⟨

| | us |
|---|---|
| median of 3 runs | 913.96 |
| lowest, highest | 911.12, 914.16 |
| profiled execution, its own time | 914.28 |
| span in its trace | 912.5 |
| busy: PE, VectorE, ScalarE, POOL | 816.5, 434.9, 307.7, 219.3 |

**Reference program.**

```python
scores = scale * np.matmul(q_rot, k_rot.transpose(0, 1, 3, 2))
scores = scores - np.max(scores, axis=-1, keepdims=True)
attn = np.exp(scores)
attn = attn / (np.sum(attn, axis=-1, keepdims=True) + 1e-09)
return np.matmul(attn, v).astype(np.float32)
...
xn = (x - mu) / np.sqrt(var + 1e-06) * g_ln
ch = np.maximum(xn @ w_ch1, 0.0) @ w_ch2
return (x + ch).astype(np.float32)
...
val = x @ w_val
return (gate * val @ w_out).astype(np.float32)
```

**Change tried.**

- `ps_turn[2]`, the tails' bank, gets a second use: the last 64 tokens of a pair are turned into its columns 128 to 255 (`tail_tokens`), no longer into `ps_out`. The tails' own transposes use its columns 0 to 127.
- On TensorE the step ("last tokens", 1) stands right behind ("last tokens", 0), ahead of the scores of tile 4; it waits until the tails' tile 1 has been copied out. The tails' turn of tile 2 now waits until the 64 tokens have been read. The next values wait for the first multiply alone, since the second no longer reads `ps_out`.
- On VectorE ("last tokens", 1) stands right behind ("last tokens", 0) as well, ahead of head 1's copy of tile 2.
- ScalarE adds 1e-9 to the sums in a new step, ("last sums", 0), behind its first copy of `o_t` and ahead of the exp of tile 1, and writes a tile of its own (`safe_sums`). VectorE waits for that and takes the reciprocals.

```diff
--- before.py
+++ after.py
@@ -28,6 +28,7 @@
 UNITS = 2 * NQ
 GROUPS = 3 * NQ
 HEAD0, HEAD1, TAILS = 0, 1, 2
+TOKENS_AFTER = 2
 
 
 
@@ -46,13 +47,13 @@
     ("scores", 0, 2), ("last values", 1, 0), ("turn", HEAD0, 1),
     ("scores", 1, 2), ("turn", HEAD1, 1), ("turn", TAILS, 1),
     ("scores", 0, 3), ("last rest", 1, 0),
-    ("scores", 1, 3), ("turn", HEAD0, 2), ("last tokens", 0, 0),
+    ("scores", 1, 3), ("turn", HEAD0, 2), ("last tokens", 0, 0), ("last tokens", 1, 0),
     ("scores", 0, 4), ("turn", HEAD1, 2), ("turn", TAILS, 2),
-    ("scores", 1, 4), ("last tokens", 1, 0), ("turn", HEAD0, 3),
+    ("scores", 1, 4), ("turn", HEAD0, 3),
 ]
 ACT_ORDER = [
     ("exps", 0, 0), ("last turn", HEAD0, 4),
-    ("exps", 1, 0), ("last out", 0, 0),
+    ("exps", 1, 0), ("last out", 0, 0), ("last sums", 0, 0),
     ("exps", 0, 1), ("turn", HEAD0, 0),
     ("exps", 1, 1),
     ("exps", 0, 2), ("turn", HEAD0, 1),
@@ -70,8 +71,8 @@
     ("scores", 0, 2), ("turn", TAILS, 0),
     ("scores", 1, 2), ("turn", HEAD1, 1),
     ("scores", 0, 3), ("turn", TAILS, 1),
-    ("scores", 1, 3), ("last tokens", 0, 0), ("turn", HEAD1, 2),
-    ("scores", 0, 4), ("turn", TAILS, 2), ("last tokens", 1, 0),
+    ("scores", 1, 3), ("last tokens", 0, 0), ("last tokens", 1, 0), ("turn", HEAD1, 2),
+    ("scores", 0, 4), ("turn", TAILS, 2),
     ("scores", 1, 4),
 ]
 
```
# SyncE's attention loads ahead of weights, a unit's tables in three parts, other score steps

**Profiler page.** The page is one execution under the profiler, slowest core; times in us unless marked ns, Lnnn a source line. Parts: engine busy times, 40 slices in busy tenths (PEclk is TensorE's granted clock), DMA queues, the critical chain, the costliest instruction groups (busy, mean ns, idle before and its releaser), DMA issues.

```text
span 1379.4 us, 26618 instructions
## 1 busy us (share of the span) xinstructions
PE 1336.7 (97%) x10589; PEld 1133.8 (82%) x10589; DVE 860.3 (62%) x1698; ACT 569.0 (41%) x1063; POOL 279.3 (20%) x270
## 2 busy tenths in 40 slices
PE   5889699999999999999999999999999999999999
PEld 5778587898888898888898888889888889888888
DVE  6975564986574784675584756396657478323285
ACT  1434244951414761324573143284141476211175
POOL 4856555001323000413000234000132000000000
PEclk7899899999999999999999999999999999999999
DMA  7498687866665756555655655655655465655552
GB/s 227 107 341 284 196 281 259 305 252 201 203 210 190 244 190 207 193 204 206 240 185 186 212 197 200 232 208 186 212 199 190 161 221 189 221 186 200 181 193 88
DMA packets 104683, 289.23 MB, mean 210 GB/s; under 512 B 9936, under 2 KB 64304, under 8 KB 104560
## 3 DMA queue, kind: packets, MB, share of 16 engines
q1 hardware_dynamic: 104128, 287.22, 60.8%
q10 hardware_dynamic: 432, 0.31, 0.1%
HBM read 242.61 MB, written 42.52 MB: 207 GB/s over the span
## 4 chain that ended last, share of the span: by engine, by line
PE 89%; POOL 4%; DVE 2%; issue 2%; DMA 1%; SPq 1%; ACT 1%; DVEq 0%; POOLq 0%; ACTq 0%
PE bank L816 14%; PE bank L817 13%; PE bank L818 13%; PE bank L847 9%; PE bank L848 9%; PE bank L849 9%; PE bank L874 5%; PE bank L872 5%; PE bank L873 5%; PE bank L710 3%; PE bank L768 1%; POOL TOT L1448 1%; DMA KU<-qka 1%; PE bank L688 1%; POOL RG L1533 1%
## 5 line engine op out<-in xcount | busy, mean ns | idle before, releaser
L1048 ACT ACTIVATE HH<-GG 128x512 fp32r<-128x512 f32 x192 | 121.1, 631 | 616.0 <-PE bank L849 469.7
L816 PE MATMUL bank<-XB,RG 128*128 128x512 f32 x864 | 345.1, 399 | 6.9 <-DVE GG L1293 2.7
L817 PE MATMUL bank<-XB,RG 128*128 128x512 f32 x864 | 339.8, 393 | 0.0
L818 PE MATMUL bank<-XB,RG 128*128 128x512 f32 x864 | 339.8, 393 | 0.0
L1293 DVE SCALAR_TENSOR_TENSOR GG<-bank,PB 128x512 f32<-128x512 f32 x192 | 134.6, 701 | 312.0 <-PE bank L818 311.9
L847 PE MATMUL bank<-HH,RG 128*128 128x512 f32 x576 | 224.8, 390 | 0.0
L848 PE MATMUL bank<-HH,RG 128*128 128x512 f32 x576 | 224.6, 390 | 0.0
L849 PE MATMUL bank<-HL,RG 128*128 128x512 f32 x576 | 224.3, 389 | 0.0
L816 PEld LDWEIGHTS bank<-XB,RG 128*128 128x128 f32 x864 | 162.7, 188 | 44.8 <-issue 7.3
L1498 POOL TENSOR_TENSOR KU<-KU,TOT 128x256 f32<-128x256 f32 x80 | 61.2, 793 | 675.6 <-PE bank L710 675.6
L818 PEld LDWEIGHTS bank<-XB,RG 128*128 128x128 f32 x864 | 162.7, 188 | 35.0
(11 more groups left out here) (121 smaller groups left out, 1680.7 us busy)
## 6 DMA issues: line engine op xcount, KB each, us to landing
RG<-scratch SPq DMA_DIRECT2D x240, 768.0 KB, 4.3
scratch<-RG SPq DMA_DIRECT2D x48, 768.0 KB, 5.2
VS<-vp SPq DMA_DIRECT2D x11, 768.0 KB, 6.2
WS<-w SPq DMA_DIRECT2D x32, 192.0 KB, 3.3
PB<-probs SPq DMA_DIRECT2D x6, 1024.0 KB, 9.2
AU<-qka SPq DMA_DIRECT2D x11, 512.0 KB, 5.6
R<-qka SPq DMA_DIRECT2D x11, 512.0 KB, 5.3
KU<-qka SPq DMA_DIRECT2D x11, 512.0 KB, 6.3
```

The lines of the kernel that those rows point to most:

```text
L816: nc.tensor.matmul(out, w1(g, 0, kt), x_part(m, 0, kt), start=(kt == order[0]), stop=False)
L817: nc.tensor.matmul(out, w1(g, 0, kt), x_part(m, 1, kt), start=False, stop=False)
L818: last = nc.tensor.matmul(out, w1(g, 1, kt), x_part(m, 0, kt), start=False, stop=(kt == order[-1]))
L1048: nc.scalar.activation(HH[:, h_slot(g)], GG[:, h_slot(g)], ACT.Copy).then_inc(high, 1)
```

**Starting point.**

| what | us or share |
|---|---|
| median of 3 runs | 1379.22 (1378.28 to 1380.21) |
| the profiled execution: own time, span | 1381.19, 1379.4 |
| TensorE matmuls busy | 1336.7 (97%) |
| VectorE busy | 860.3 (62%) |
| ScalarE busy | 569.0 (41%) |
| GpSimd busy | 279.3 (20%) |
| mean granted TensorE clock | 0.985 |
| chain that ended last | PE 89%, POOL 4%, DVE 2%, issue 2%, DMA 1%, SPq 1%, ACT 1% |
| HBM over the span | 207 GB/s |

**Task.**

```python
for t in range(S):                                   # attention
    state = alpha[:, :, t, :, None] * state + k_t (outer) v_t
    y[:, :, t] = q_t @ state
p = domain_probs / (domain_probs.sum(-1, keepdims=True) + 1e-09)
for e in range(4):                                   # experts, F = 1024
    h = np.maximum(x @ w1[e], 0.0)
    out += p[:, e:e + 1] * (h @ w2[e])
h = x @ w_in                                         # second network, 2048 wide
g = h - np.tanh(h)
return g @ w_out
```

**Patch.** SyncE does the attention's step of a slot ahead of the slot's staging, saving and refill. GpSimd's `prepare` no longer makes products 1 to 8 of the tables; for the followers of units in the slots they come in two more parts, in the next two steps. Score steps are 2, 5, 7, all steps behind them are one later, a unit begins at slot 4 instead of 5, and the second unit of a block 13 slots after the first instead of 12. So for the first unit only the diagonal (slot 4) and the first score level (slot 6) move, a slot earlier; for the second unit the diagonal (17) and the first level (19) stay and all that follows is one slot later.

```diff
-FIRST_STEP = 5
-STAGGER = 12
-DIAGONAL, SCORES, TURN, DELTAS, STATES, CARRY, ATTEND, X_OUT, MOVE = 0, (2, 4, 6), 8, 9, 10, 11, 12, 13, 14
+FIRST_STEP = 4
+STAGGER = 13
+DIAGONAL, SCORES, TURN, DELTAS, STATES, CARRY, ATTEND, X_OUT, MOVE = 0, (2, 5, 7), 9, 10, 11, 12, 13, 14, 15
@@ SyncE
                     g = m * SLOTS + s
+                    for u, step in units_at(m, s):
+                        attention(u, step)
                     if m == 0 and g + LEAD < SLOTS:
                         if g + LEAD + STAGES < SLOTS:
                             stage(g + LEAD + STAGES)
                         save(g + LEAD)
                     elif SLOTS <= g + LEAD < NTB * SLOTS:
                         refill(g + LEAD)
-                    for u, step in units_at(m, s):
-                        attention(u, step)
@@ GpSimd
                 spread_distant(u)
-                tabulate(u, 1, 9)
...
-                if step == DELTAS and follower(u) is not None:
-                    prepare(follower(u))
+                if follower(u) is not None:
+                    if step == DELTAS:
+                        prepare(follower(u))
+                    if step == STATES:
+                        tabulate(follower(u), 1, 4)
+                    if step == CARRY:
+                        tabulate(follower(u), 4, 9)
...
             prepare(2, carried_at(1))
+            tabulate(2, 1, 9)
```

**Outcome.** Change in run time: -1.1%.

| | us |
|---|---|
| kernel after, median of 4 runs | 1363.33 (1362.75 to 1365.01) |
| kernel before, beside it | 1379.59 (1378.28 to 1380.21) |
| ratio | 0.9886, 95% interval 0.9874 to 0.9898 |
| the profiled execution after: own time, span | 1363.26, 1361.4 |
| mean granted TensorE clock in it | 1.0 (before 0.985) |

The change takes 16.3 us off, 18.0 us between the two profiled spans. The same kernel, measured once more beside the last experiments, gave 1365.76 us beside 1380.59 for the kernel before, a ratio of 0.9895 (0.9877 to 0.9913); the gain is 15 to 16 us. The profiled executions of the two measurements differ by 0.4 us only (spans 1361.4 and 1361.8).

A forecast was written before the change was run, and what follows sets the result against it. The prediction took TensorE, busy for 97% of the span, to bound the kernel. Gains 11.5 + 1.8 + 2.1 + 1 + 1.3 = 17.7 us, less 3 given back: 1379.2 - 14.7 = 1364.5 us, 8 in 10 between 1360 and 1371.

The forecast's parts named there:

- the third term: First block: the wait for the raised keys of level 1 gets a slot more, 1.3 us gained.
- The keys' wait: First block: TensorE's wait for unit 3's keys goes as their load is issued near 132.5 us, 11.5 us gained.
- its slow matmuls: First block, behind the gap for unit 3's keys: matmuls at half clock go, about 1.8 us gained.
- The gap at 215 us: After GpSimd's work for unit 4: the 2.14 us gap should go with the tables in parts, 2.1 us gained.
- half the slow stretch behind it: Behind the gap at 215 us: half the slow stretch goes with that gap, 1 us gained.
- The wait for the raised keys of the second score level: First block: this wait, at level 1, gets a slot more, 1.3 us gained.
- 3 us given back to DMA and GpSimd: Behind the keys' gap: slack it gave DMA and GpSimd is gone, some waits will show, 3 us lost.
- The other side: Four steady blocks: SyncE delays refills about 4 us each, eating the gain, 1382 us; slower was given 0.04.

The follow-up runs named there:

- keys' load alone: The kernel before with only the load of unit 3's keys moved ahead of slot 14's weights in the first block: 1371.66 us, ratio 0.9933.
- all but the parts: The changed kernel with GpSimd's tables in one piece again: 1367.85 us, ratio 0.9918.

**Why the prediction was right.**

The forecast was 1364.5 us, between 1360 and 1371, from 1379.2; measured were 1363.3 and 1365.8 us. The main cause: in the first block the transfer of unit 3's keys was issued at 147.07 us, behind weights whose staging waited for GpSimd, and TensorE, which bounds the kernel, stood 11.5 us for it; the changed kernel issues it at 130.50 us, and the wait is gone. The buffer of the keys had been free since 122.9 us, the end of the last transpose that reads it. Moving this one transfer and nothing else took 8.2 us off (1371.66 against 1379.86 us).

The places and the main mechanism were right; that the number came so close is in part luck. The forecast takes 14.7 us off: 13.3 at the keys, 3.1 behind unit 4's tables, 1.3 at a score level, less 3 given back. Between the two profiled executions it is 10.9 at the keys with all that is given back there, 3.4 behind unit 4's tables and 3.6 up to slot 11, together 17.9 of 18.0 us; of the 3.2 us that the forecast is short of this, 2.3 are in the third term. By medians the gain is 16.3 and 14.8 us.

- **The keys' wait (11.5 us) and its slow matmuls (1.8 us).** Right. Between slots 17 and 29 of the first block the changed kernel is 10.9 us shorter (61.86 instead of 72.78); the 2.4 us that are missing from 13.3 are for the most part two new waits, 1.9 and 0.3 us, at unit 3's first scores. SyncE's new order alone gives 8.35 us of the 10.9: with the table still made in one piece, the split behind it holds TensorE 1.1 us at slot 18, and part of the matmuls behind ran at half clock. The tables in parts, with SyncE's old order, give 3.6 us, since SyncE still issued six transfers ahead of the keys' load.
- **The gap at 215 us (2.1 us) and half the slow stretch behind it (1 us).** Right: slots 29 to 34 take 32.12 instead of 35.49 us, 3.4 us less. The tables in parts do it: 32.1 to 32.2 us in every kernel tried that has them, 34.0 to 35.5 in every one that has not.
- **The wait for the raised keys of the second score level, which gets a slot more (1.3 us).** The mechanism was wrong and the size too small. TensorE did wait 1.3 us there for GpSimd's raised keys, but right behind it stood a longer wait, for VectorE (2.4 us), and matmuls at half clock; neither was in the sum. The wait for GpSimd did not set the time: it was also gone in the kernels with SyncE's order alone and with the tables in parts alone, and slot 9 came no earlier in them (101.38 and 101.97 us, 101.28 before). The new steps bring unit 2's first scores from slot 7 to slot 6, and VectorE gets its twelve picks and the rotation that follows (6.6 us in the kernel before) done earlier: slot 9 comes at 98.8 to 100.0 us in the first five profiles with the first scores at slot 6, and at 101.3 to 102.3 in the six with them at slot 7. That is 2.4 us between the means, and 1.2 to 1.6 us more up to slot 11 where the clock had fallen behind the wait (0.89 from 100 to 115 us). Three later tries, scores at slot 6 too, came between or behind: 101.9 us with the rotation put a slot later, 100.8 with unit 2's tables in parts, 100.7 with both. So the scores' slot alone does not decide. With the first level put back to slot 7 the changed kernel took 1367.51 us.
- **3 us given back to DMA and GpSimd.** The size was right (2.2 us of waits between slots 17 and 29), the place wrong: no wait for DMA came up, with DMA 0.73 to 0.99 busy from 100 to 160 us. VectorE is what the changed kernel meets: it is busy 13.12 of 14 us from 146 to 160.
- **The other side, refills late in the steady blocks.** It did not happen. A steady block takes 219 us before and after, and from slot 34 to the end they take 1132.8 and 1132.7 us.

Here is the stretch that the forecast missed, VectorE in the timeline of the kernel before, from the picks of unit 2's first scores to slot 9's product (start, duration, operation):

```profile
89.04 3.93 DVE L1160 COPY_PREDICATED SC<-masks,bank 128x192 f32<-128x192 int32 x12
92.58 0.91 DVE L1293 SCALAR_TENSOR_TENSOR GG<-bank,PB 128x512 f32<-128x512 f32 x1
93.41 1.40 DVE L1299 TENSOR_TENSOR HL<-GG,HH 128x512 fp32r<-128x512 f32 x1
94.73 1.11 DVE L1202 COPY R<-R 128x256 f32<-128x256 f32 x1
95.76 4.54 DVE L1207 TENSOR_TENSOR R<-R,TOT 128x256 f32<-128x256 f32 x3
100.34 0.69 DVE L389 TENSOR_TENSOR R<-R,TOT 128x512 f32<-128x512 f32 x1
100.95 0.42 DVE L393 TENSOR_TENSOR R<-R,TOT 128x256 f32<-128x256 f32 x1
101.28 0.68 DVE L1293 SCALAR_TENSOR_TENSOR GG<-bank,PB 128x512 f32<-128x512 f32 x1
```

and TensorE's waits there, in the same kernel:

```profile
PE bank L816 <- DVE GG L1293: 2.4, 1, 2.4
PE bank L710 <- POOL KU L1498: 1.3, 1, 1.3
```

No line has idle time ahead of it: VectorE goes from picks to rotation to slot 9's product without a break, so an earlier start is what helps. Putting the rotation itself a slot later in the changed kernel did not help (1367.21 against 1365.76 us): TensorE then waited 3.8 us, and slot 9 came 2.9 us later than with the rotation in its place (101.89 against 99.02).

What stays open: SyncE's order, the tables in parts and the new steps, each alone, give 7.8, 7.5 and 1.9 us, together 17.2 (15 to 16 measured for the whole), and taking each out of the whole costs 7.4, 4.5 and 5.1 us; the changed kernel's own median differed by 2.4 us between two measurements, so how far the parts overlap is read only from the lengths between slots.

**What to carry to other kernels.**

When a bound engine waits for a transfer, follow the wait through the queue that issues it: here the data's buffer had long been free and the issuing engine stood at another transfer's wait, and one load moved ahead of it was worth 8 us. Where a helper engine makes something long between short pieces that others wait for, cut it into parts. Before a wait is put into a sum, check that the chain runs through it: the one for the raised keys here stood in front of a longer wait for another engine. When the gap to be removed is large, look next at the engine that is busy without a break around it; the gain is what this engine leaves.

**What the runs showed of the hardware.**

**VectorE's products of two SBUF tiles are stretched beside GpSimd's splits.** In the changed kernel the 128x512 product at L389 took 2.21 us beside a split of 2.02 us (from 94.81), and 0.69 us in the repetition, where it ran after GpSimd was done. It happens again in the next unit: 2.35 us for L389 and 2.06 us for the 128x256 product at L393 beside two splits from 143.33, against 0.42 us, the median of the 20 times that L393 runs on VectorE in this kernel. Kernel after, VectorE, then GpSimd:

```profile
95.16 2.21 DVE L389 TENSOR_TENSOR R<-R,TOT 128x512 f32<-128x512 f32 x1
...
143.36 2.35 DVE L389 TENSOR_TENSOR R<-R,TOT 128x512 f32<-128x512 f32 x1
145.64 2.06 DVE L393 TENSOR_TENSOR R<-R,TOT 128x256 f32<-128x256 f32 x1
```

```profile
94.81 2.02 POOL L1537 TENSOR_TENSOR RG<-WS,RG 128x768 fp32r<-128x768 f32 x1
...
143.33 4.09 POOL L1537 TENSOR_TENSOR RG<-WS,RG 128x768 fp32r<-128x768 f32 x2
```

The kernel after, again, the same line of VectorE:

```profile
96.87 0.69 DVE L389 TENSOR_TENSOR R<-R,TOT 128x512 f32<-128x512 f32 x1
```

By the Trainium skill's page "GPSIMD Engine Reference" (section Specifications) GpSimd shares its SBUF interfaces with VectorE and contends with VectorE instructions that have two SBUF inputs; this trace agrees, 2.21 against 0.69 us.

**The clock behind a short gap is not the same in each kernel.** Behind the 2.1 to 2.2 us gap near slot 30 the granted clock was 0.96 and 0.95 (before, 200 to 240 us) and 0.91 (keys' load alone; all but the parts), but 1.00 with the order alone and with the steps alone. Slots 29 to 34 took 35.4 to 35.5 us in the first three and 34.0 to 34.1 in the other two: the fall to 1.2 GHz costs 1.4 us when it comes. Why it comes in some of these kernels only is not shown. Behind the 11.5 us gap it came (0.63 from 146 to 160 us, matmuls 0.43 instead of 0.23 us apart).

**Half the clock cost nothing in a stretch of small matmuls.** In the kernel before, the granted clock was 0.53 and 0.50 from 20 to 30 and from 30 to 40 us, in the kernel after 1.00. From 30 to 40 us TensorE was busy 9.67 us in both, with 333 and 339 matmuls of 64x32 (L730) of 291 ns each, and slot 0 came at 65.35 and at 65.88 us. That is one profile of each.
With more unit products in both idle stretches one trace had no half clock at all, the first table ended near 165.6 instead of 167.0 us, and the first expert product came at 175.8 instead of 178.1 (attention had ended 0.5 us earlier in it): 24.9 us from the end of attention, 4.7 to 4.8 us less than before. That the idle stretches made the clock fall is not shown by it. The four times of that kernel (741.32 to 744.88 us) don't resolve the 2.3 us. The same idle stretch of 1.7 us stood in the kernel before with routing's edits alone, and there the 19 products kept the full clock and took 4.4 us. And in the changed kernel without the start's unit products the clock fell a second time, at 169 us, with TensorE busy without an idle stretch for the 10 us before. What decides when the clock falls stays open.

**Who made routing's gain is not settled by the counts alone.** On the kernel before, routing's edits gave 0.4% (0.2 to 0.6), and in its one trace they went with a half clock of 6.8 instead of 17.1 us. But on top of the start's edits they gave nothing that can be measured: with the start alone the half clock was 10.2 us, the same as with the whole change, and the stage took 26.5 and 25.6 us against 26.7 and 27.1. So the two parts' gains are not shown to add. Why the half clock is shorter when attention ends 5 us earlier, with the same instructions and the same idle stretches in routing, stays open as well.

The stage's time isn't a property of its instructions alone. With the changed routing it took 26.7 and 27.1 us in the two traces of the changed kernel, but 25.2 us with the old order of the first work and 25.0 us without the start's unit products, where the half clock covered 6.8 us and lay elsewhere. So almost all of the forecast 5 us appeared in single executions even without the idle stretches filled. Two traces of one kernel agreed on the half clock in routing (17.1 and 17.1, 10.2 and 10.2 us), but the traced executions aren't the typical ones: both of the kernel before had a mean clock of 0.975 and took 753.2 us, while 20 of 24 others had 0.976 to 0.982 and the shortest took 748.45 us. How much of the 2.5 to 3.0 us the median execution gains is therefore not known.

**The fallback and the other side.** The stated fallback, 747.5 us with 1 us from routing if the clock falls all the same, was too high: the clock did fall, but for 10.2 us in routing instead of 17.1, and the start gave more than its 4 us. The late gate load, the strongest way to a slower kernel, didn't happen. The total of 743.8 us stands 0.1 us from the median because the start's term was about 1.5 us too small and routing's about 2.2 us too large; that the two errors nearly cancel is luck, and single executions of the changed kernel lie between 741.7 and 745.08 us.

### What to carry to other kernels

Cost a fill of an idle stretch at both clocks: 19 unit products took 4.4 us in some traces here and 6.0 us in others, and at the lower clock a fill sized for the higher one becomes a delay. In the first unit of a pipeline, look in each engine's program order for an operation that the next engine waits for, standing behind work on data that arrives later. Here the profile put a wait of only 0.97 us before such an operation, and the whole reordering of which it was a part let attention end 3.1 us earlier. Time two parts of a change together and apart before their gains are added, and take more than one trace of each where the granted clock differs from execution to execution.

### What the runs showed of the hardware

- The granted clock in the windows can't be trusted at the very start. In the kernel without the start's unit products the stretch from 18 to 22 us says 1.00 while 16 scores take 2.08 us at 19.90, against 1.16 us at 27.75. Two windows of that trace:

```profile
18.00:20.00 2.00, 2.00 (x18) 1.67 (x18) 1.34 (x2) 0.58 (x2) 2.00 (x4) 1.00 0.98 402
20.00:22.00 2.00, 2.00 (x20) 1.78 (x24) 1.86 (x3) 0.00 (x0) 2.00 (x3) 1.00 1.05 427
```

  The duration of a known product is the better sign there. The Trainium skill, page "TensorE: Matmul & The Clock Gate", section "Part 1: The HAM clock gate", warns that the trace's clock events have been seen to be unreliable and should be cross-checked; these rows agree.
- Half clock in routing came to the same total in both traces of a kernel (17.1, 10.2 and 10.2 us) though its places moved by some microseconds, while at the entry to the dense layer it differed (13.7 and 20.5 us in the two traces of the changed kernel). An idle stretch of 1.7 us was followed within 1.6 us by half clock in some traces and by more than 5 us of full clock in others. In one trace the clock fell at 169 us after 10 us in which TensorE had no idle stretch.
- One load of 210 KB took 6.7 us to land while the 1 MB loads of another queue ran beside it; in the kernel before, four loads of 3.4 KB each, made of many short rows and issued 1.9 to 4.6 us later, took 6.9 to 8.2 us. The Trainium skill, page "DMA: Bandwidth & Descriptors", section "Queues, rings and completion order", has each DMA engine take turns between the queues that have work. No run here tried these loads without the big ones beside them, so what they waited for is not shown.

⟩

[TASK BRIEF]: Count how many lines of the entries contain the word "loads", and respond with that count only.

[EXERCISE SOLUTION]: 2